» **STORED DATA**
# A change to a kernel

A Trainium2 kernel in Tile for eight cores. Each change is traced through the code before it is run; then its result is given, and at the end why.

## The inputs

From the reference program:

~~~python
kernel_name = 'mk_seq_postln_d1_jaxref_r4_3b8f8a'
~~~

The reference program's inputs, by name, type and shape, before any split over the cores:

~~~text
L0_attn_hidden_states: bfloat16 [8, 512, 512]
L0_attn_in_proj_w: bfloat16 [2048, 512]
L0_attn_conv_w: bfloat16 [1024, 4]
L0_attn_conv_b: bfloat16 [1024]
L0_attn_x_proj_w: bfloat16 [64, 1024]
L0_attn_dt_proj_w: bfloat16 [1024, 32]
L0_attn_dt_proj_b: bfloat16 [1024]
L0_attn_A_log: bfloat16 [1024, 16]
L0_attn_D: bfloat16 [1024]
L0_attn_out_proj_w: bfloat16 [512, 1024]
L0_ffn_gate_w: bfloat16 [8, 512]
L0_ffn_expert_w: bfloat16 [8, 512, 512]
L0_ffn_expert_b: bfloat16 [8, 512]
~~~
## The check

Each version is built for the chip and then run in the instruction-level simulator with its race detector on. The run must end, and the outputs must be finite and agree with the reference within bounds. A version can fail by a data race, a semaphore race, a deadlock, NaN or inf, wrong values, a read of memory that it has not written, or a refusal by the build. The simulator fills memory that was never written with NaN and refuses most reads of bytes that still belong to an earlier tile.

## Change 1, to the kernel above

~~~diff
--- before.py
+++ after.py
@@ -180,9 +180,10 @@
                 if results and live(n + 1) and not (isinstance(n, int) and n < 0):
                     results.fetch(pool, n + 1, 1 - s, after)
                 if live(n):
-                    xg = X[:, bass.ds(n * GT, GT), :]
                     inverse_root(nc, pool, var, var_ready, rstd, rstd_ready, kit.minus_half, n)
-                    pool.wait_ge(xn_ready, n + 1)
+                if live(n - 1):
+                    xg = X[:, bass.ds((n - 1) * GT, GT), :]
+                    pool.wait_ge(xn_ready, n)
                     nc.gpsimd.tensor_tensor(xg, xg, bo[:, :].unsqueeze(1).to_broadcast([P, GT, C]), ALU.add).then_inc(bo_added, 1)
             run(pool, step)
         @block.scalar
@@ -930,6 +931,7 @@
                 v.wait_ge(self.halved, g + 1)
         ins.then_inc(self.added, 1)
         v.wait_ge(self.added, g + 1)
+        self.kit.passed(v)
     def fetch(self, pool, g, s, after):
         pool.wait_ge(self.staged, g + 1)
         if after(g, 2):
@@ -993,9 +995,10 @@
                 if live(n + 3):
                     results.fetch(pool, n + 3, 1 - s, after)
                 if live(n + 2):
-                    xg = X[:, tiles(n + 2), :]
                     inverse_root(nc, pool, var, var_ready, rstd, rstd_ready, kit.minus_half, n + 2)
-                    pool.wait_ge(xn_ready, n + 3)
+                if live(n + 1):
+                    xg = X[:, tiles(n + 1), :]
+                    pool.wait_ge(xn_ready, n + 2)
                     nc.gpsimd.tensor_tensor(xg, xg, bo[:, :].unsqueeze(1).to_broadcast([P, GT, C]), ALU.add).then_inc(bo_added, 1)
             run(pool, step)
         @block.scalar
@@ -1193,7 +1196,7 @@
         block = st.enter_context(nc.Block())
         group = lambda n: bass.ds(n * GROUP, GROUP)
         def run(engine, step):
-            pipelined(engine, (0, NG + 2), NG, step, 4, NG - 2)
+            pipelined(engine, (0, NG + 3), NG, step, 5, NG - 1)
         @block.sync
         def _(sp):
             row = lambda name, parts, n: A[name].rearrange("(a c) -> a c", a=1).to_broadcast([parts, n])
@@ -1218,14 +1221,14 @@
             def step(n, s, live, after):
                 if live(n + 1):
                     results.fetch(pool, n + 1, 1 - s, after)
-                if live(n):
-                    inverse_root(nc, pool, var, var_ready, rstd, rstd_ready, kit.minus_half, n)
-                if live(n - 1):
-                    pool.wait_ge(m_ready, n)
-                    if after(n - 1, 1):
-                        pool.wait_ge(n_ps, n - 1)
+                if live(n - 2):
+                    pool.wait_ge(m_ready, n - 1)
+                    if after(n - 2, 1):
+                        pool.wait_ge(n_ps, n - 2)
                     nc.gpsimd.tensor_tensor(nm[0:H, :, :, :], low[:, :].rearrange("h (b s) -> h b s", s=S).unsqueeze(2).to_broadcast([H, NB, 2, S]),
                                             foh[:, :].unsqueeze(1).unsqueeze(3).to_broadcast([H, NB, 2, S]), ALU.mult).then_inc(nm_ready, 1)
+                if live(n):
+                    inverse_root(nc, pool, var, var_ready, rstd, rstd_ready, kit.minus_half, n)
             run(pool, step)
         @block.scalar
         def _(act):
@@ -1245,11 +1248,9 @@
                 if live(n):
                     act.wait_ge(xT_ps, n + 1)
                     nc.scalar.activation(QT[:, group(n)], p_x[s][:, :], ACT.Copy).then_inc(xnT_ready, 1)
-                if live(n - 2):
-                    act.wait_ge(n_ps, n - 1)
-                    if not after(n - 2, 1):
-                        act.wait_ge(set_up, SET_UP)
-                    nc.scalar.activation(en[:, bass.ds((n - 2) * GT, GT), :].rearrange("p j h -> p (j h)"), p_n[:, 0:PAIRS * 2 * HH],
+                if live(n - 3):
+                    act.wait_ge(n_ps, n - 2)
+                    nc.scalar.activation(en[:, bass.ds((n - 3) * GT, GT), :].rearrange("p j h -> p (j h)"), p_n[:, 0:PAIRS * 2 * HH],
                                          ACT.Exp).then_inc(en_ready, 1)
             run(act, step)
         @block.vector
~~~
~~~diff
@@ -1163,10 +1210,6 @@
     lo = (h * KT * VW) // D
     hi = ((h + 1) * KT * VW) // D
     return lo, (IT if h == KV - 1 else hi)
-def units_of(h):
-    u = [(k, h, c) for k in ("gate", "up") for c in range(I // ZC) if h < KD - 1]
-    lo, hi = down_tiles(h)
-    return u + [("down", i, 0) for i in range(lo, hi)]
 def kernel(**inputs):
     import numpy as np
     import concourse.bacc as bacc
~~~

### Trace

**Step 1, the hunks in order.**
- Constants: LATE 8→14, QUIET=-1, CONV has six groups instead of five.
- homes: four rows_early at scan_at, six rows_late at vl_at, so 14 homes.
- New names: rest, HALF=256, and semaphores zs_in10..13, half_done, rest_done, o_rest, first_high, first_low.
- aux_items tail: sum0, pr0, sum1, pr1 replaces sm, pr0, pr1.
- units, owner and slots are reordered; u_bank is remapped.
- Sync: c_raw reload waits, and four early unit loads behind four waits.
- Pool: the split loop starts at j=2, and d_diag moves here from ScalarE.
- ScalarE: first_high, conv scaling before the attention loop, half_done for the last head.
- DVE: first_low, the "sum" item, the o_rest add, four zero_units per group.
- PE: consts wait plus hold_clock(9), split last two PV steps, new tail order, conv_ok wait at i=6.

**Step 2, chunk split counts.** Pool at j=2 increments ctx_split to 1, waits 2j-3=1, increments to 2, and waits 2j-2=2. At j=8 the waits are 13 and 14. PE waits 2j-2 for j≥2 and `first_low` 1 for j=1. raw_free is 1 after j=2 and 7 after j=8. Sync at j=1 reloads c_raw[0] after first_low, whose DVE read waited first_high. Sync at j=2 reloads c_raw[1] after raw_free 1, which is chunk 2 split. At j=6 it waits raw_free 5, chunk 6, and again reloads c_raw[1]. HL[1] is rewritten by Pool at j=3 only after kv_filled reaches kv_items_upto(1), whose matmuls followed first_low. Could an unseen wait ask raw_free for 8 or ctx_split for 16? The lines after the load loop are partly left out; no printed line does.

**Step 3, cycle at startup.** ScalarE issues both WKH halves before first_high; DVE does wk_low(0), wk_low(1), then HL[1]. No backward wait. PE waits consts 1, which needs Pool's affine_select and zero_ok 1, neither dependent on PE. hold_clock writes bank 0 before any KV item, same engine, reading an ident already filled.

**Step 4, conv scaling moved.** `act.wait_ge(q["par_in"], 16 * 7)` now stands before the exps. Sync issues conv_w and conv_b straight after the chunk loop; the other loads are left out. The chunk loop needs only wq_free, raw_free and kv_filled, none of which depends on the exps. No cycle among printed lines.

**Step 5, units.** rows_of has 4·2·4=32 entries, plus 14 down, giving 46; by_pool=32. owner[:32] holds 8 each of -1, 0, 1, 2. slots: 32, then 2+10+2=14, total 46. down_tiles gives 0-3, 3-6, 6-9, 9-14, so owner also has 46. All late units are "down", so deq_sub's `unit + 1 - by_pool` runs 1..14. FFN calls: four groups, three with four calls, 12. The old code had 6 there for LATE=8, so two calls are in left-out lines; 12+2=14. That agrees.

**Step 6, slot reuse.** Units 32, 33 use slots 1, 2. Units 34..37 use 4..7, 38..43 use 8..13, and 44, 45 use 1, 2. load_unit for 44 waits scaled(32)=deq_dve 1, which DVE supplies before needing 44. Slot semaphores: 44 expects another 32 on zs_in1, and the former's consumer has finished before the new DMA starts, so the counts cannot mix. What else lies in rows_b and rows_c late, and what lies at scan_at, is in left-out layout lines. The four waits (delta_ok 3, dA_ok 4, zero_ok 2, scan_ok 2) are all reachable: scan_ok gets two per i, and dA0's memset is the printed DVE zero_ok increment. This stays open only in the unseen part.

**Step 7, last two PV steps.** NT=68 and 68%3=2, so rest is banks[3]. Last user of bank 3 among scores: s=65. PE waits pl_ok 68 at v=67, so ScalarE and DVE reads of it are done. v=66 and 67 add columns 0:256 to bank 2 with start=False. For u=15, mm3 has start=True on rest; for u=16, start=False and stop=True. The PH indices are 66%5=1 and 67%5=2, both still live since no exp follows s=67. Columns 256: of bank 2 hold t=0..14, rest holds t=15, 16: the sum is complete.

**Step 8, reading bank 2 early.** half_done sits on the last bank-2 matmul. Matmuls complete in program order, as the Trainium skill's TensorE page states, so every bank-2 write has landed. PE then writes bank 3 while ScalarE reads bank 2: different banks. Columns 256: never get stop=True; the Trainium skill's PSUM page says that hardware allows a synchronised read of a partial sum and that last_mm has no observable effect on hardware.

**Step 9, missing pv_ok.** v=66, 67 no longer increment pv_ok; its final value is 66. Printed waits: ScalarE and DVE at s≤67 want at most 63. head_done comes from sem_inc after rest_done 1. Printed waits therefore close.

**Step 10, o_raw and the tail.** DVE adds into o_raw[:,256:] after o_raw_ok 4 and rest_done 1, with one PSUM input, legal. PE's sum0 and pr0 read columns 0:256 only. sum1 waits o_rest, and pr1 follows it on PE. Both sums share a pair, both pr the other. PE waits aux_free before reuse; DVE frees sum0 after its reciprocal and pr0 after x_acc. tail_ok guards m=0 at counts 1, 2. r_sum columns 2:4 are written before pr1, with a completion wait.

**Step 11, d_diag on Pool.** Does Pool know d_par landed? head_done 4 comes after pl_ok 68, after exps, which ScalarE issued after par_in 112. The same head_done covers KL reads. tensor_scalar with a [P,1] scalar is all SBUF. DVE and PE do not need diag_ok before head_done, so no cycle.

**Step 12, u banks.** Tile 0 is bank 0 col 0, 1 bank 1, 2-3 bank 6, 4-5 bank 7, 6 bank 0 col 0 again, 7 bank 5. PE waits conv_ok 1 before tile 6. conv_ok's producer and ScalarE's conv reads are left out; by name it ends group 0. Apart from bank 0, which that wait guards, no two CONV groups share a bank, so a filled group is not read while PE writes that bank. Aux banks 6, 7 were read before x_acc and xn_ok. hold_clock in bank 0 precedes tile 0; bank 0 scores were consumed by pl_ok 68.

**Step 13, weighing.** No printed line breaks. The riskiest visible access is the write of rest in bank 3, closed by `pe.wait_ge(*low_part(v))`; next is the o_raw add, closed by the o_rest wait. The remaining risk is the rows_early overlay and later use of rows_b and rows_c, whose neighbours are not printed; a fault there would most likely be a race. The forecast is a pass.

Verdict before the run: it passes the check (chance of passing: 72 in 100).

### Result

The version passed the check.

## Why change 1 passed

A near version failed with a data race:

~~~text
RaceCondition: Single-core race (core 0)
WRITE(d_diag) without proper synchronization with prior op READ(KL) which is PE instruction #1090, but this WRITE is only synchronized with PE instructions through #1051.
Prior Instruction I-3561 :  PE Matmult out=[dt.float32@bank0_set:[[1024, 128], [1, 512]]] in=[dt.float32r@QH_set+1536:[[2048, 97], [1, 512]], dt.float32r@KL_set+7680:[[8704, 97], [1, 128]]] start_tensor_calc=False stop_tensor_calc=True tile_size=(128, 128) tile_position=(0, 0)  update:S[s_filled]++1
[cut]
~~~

» **PROBLEM DETAILS**
Print only what lies in the material above starting at the line with "- PE: consts" and ending at the line with "ident already filled.", every line exactly as given.

» **RESPONSE AREA**
- PE: consts wait plus hold_clock(9), split last two PV steps, new tail order, conv_ok wait at i=6.

**Step 2, chunk split counts.** Pool at j=2 increments ctx_split to 1, waits 2j-3=1, increments to 2, and waits 2j-2=2. At j=8 the waits are 13 and 14. PE waits 2j-2 for j≥2 and `first_low` 1 for j=1. raw_free is 1 after j=2 and 7 after j=8. Sync at j=1 reloads c_raw[0] after first_low, whose DVE read waited first_high. Sync at j=2 reloads c_raw[1] after raw_free 1, which is chunk 2 split. At j=6 it waits raw_free 5, chunk 6, and again reloads c_raw[1]. HL[1] is rewritten by Pool at j=3 only after kv_filled reaches kv_items_upto(1), whose matmuls followed first_low. Could an unseen wait ask raw_free for 8 or ctx_split for 16? The lines after the load loop are partly left out; no printed line does.

**Step 3, cycle at startup.** ScalarE issues both WKH halves before first_high; DVE does wk_low(0), wk_low(1), then HL[1]. No backward wait. PE waits consts 1, which needs Pool's affine_select and zero_ok 1, neither dependent on PE. hold_clock writes bank 0 before any KV item, same engine, reading an ident already filled.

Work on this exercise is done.